Installation (for users)

tt-topology is available on PyPi and can be installed in your Python (v3.10 and up) environment using pip.

pip install tt-topology

[!IMPORTANT] It is always recommended to manage, build, and install Python packages within a virtual environment.

A virtual environment can be created using venv:

python -m venv .venv
source .venv/bin/activate

Installation (for developers)

Clone the repository

git clone https://github.com/tenstorrent/tt-topology.git
cd tt-topology

Install

pip install .

or for users who would like to edit the code without re-building, install tt-topology in editable mode.

pip install --editable .

Recommended: install the pre-commit hooks so there is auto formatting for all files on committing.

pre-commit install

Usage

Command line arguments

usage: tt-topology [-h] [-v] [-l {linear,torus,mesh,isolated}] [-o] [-f [filename]] [-g] [-ls] [--log [log]] [-p [plot]] [-r [config.json ...]]

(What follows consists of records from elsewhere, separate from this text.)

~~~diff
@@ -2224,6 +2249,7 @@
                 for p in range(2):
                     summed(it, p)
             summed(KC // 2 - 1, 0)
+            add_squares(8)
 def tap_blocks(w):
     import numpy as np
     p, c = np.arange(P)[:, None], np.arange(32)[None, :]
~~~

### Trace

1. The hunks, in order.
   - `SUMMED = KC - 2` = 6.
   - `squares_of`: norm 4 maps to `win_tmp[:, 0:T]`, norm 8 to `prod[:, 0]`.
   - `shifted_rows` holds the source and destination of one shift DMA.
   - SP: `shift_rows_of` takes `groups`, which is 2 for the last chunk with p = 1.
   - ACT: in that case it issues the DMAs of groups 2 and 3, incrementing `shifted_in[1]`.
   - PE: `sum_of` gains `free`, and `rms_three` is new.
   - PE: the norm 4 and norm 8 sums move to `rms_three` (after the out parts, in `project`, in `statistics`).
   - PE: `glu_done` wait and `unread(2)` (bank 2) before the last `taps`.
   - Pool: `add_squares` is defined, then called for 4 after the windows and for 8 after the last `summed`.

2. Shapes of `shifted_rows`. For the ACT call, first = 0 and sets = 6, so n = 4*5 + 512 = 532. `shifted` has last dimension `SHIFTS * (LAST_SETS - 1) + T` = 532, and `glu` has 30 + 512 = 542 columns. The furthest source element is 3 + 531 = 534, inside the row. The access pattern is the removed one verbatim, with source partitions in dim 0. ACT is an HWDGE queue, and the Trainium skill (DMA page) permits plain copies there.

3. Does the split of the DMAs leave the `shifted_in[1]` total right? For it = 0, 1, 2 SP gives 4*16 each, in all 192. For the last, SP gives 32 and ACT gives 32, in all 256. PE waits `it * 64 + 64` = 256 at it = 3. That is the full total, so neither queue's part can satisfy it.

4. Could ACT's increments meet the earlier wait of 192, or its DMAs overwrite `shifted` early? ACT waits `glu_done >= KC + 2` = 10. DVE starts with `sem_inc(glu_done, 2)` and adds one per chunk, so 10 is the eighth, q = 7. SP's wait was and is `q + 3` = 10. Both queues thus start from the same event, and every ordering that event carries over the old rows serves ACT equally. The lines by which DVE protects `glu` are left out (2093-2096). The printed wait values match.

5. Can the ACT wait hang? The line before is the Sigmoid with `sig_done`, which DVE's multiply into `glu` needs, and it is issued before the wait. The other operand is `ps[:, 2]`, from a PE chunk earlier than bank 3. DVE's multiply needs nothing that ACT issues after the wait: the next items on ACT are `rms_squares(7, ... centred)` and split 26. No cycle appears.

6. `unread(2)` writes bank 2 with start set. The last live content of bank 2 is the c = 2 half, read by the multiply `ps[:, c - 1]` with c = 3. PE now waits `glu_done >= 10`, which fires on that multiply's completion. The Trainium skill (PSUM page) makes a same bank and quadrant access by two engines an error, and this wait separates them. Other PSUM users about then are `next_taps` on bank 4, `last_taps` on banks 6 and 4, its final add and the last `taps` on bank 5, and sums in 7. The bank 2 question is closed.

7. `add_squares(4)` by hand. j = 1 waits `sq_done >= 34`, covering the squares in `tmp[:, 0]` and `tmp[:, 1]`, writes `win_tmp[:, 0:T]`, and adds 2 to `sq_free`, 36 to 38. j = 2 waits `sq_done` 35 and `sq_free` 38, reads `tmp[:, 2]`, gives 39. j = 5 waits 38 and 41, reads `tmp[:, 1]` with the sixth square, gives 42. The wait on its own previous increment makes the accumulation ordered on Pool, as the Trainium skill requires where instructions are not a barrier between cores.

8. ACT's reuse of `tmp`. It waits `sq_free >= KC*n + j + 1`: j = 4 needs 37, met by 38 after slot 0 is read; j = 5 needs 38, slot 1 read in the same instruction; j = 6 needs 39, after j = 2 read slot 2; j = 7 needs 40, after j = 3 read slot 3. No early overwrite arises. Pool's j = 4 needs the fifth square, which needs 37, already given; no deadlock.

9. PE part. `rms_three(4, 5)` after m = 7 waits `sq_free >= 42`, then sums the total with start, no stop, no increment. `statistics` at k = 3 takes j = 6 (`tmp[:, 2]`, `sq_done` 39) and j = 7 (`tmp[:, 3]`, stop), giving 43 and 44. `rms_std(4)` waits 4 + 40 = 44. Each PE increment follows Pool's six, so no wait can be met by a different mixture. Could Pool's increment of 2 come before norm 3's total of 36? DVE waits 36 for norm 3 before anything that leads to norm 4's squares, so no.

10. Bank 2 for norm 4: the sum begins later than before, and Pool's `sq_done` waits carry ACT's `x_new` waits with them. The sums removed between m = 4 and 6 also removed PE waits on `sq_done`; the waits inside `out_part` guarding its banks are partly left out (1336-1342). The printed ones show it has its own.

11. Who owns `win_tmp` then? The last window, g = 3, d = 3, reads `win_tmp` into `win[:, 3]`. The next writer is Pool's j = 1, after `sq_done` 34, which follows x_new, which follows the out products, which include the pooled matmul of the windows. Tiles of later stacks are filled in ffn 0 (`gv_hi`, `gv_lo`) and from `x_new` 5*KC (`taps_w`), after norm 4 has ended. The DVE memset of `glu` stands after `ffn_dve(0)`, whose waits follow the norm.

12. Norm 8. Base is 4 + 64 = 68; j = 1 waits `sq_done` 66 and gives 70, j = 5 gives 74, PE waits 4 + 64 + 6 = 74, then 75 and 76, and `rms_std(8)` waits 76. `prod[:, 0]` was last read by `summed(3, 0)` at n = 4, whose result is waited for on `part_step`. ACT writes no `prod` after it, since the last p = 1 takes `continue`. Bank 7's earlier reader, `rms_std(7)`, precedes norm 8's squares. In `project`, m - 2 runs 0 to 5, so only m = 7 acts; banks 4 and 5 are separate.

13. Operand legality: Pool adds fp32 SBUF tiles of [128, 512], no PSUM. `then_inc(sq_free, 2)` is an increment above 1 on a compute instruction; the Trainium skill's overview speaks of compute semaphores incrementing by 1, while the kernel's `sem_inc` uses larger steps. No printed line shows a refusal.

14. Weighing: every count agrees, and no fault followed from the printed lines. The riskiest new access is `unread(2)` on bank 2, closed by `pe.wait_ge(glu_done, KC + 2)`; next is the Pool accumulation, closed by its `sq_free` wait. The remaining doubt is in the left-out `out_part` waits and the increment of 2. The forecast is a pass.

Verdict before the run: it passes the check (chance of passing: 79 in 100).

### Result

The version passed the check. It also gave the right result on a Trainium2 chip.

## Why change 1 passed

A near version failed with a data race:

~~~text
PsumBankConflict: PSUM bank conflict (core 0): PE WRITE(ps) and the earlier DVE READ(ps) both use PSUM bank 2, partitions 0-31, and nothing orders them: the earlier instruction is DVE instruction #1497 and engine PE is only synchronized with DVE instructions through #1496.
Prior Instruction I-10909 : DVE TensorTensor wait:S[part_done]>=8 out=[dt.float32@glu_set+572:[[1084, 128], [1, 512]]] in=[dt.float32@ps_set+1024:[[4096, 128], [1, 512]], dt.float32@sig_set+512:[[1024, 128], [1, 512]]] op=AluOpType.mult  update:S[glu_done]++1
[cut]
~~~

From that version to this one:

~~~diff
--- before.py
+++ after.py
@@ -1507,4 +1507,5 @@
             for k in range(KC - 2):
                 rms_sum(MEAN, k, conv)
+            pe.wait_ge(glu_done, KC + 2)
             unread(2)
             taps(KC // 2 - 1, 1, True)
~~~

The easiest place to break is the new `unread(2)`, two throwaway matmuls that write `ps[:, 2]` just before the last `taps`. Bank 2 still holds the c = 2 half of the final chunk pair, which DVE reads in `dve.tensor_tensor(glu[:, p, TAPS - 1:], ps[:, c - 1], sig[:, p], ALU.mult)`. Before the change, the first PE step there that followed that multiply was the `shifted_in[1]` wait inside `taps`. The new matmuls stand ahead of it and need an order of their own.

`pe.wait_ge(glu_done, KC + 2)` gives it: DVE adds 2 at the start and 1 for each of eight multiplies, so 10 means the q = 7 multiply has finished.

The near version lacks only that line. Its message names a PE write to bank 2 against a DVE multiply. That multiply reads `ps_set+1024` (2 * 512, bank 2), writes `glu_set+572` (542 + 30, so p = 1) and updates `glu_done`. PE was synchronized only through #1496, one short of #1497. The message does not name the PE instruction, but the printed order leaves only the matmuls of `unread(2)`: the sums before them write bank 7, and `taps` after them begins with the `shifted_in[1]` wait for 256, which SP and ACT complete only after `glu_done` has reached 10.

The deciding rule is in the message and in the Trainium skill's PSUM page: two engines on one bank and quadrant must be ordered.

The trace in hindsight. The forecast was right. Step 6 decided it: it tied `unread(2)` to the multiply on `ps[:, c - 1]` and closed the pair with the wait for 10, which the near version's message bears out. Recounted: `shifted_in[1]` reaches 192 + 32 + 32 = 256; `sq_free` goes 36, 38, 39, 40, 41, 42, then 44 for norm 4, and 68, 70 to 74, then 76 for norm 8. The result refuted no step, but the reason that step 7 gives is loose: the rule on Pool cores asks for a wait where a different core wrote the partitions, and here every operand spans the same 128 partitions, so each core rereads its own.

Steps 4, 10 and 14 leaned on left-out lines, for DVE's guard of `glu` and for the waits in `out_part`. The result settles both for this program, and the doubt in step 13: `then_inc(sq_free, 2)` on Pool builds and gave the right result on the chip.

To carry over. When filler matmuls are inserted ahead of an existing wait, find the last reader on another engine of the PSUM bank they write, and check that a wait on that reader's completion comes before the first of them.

Tenstorrent Topology (TT-Topology) is a command line utility to flash ethernet coordinates when multiple NB's are connected together.

options:
  -h, --help            show this help message and exit
  -v, --version         show program's version number and exit
  -l {linear,torus,mesh,isolated}, --layout {linear,torus,mesh,isolated}
                        Select the layout (linear, torus, mesh, isolated). Default is linear.
  -o, --octopus
  -f [filename], --filename [filename]
                        Change filename for test log. Default: ~/tt_smi/<timestamp>_snapshot.json
  -g, --generate_reset_json
                        Generate default reset json file that reset consumes. Update the generated file and use it as an input for the --reset option
  -ls, --list           List out all the boards on host with their coordinates and layout.
  --log [log]           Change filename for the topology flash log. Default: ~/tt_topology_logs/<timestamp>_log.json
  -p [plot], --plot_filename [plot]
                        Change the plot of the png that will have the graph layout of the chips. Default: chip_layout.png
  -r [config.json ...], --reset [config.json ...]
                        Provide a valid reset JSON

TT-Topology Procedure

TT-Topology does the following when calculating and flashing the coordinates:

  1. Flash all the boards to default - set all eth port disables to 0 and reset coordinates to (0,0) for local chips and (1,0) for n300 remote chips.
  2. Issue a board level reset to apply the new flash to the chips.
  3. Generate a mapping of all possible connections and their type between the available chips.
  4. Using a graph algorithm generate coordinates for each chip based on user input. These layouts are discussed in detail in the sections below.
  5. Write the new coordinates to the chips.
  6. Issue a board level reset to apply the new flash to the chips.
  7. Return a png with a graphic representation of the layout and a .json log file with details of the above steps.

Chip layouts

TT-Topology can be used to flash one of the three chip layouts: mesh, linear and torus.

Mesh

The mesh layout is a trivalent graph where each node can have a maximum of three connections. A BFS algorithm is used to assign the coordinates.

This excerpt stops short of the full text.